The time range from 60 to 150 ns was chosen to analyze the results of the molecular dynamics modeling, since, during the first 60 ns, the positions of the atoms of ligand and the main chain of protein were aligned relative to each other. A water bridge between the oxygen atom of compound 2 and Lys314 persisted for 94% of the analyzed time (Figure 8). The water–bridge contact between the nitrogen atom in the pyridine fragment and Lys281 lasted for 50% of the time analyzed. The interaction of π-cation with Lys28 was observed for 36% of the simulation time.

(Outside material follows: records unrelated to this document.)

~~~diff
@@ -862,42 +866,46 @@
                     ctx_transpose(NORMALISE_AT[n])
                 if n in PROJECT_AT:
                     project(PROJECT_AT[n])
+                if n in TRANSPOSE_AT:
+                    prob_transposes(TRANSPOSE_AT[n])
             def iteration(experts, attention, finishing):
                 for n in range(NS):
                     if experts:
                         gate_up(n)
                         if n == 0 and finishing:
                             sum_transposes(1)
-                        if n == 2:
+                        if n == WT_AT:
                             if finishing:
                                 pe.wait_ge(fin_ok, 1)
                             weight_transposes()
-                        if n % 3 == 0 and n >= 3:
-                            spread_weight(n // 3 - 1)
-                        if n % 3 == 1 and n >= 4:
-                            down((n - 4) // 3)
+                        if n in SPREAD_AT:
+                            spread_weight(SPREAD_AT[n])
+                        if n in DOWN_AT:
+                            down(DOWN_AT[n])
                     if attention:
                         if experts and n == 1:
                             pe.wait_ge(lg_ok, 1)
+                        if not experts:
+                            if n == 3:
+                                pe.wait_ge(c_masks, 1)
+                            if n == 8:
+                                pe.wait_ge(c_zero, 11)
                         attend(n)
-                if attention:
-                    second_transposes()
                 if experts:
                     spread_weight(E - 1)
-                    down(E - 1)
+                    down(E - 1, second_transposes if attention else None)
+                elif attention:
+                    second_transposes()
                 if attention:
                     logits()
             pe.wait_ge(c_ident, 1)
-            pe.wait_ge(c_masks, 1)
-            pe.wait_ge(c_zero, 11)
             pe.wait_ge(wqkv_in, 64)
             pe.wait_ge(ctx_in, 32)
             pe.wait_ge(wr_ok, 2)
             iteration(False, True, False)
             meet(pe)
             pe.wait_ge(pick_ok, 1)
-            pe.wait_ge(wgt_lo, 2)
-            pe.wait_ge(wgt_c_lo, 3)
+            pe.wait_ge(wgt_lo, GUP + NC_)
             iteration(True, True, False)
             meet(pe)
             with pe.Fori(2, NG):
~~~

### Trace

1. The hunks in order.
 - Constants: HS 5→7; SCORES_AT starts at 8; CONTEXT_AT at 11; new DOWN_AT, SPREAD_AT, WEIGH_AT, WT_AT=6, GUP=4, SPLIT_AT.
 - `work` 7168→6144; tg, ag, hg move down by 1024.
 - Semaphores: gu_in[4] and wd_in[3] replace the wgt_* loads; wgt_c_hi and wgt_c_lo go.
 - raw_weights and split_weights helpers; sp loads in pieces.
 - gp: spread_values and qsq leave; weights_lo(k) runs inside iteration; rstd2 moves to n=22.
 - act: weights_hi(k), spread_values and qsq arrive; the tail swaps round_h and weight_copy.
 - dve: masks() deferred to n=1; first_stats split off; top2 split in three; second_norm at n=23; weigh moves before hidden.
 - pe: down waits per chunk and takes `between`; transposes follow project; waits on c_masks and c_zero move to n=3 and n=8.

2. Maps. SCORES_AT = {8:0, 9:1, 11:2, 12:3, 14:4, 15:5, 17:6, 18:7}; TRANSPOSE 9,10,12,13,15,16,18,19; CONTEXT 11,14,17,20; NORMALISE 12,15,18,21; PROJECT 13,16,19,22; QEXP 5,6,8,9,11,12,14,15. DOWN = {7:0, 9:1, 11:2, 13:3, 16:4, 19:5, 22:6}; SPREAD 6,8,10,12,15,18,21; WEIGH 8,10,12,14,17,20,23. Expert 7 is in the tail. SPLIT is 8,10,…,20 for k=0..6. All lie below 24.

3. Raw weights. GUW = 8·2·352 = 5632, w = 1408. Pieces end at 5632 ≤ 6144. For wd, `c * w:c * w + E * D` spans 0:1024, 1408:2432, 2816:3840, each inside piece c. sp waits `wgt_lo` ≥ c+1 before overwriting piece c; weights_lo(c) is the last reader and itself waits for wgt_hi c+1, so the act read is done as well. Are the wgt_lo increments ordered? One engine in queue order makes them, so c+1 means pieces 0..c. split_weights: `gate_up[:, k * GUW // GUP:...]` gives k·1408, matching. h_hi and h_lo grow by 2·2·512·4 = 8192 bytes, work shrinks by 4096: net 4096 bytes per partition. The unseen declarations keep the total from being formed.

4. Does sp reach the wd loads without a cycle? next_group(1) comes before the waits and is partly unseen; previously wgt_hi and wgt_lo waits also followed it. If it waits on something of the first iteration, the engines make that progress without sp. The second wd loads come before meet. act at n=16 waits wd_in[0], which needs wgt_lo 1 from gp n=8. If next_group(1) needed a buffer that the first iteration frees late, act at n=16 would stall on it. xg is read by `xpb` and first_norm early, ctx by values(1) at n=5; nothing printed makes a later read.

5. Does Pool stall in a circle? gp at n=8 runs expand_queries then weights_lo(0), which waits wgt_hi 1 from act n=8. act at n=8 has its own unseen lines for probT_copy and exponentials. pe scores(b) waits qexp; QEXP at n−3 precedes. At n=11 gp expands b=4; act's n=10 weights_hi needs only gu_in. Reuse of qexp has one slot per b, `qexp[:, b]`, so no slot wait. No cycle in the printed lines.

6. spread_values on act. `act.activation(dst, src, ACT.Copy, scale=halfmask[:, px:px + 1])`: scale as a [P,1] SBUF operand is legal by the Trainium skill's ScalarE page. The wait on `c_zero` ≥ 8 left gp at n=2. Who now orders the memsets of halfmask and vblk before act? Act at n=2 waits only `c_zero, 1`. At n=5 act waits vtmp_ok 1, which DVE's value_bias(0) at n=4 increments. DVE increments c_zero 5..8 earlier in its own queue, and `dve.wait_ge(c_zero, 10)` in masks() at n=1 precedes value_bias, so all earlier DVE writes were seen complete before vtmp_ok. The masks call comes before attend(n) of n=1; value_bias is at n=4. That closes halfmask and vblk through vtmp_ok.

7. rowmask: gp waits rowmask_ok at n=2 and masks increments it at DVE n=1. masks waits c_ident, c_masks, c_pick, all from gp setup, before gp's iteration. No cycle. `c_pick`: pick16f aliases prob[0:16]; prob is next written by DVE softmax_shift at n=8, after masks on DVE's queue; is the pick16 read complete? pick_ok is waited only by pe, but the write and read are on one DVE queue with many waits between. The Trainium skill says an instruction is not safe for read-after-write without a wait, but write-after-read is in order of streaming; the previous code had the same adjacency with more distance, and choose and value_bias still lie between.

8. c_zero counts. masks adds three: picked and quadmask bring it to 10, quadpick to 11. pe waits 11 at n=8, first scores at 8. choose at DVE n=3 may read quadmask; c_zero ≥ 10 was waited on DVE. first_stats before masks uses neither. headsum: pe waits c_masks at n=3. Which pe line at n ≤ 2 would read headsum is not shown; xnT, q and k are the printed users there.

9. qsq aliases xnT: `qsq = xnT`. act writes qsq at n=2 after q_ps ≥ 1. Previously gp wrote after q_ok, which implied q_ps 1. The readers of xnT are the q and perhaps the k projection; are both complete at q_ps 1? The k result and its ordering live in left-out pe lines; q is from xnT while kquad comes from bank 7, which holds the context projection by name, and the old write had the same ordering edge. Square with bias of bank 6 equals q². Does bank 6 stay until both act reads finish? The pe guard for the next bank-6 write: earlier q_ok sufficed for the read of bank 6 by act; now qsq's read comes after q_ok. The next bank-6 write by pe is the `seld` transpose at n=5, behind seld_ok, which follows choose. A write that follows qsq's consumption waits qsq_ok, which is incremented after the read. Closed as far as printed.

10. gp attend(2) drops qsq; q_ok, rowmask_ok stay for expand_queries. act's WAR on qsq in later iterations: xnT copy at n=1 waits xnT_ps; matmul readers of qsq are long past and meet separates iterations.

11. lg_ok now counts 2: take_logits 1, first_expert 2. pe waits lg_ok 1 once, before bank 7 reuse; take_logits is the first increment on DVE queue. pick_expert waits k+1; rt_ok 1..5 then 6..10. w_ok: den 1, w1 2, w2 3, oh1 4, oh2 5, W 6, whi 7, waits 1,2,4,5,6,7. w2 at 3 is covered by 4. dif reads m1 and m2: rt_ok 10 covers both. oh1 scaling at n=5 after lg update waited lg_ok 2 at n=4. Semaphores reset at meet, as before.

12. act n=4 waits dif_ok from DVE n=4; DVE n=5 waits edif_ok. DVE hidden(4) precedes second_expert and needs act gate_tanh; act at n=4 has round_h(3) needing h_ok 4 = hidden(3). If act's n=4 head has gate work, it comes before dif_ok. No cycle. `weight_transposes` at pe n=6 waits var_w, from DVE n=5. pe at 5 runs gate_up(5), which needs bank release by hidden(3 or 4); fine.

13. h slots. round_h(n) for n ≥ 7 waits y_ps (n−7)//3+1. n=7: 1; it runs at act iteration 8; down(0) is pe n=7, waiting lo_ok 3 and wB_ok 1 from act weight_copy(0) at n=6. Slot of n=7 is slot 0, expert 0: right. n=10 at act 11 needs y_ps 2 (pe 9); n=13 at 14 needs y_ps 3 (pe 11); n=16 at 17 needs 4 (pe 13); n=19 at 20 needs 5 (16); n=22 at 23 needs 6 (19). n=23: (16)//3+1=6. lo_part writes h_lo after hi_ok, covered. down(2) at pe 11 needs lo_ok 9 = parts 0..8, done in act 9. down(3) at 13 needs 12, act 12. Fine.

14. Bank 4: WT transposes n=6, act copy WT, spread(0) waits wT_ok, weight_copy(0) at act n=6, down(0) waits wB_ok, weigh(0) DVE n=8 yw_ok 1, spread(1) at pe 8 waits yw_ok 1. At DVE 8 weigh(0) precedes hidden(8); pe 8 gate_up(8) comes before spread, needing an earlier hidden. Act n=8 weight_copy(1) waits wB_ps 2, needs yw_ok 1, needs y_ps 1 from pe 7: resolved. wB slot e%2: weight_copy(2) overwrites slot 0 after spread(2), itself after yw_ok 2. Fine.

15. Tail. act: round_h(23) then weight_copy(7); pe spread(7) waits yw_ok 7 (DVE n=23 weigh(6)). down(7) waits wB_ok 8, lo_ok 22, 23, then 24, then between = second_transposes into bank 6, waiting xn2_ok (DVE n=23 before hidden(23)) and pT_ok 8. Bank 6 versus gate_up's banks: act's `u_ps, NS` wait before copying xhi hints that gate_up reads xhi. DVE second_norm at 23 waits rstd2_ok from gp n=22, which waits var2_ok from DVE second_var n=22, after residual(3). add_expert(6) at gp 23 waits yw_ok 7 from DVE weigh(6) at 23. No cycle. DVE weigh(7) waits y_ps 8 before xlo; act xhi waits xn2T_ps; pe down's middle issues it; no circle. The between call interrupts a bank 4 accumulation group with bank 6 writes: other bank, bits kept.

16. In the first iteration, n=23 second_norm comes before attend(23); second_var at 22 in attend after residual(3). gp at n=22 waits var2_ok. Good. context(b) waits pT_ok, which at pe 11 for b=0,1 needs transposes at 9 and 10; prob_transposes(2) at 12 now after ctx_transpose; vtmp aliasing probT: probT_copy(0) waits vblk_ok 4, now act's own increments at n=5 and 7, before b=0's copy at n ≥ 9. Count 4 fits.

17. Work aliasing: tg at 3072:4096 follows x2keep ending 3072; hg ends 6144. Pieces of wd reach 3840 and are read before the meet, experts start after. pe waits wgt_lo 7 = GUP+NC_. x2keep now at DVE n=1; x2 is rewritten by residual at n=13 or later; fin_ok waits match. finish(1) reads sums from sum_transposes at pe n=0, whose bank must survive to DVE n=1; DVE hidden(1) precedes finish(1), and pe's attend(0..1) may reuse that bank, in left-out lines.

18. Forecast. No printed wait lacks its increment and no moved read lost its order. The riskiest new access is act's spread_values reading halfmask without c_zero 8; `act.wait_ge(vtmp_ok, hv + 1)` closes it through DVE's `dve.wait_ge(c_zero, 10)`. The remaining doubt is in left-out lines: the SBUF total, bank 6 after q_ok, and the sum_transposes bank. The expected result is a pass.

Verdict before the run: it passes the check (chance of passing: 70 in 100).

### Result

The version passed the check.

Thus, a combined analysis of the results of molecular modeling and biological testing allows us to conclude that the antiviral activity of compounds containing an adamantane fragment may be associated with an effect on the phospholipase activity of the viral protein p37.

4. Conclusions

Thus, in the present work, the derivatives based on 1-aminoadamantane and rimantadine were synthesized. For two heterocyclic derivatives 5 and 7, a single-crystal X-ray diffraction study confirmed the structure, showing that the corresponding molecules in the crystalline state exist as E-isomers relative to the N1=C13 bond in the imine fragment. All synthesized agents were investigated as inhibitors of orthopoxviruses. It was shown that compounds 2, 4 and 12 exhibited the highest activity, and the highest selectivity index, which is responsible for the efficiency and safety of a drug, was observed for the isonicotinic acid amide based on 1-aminoadamantane. The pharmacophoric analysis of the synthesized agents showed that compounds 1, 2, and 12, which exhibit activity against VACV, have a pharmacophoric profile similar to tecovirimat and therefore can be considered inhibitors of the phospholipase activity of the membrane protein p37. To evaluate the stability of the ligand–protein complex and the influence of the ligand on the side chains of the amino acid residues located at the binding site of the p37 protein, molecular dynamics simulations were carried out for the complex of agent 2 and the p37 protein. It was predicted that compound 2 is located in the region of the phospholipase domain of p37 and does not diffuse in the solvent during the entire simulation time, which allows us to conclude that the antiviral activity of compounds containing an adamantane fragment may be associated with an effect on the phospholipase activity of the viral protein p37.